Structure of an IR proposal

In general, the proposal structure is similar for all research. A research proposal is a document that describes:

  • the proposed research;
  • why it is being conducted;
  • the research design;
  • the expected impact.

A proposal is a requirement for most grant/funding applications, which are typically evaluated by a committee. To be effective, you need to know:

  • what you are doing;
  • why you are doing it;
  • when you plan to do it;
  • how you plan to do it.

If you have written research proposals before, or a thesis as part of your previous studies, you will remember that you were required to write a proposal and have it approved by a research/thesis committee (and probably your supervisor) prior to applying for ethical clearance (if using human subjects) and beginning your data collection.

Most grant applications require you to write a research proposal that will be evaluated by a committee to determine if the proposal is worthy of funding.

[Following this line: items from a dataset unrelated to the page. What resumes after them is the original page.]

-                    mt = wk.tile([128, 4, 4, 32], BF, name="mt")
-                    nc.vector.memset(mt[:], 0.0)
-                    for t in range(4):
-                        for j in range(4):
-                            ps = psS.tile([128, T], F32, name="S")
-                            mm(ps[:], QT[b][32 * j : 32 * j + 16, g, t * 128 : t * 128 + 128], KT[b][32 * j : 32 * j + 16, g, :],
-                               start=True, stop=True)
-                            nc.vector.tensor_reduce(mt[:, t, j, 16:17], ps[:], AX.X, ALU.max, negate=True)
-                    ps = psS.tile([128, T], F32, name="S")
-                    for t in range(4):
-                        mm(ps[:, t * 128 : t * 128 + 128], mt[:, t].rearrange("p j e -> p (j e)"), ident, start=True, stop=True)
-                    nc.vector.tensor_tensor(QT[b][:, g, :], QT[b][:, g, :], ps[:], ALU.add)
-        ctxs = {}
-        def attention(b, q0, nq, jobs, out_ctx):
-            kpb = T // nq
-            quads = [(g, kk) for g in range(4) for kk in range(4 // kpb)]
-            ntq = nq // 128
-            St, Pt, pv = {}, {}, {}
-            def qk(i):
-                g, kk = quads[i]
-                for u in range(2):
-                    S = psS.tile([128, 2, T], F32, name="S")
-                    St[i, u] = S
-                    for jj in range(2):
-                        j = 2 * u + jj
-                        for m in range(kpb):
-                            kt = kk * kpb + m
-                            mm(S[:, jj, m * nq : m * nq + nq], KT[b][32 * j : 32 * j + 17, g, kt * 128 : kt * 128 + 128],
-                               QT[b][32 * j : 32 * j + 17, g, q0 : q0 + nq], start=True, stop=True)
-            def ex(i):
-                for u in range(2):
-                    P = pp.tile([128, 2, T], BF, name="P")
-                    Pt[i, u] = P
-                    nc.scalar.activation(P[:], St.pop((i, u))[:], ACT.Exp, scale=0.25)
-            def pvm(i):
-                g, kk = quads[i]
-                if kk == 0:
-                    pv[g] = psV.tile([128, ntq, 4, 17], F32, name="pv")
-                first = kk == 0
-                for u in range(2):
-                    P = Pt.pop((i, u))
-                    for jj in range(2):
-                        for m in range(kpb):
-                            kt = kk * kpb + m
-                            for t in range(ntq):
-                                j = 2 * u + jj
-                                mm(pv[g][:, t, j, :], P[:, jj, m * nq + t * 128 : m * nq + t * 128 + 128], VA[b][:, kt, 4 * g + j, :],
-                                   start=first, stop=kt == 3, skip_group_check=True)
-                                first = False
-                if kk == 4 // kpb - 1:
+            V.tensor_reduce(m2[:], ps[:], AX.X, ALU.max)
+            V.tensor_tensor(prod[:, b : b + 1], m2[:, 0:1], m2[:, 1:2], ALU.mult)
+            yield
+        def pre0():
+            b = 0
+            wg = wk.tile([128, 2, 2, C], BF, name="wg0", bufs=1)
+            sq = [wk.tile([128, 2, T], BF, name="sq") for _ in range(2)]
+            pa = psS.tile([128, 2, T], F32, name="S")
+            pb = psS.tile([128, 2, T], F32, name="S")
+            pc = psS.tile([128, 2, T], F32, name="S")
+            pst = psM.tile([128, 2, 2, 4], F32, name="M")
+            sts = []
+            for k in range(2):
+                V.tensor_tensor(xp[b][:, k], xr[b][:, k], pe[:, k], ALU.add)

Writing a robust research proposal is probably one of the most challenging – and crucial – stages of research. You need to develop the research question(s), a rationale for why the study is necessary and important, and a conceptual framework. You need to conduct a review of existing literature. You need to design the research and specify what research methods you will be using to collect and analyse your data.5

Because it can take years for research findings, guidelines and best practices to be completely integrated into practice, researchers, decision-makers and practitioners constantly seek ways to improve related knowledge transfer. To address this challenge, IR originates with a problem identified and prioritized by end users. Encouraging end-user uptake of research results requires end-user engagement in all steps of the research process, including proposal development.6

To be effective, IR research findings need to be usable within the available health system framework and implemented appropriately so that end users are able to benefit. IR also aims to produce knowledge that can be applied across various settings and contexts (although they may also be intervention specific).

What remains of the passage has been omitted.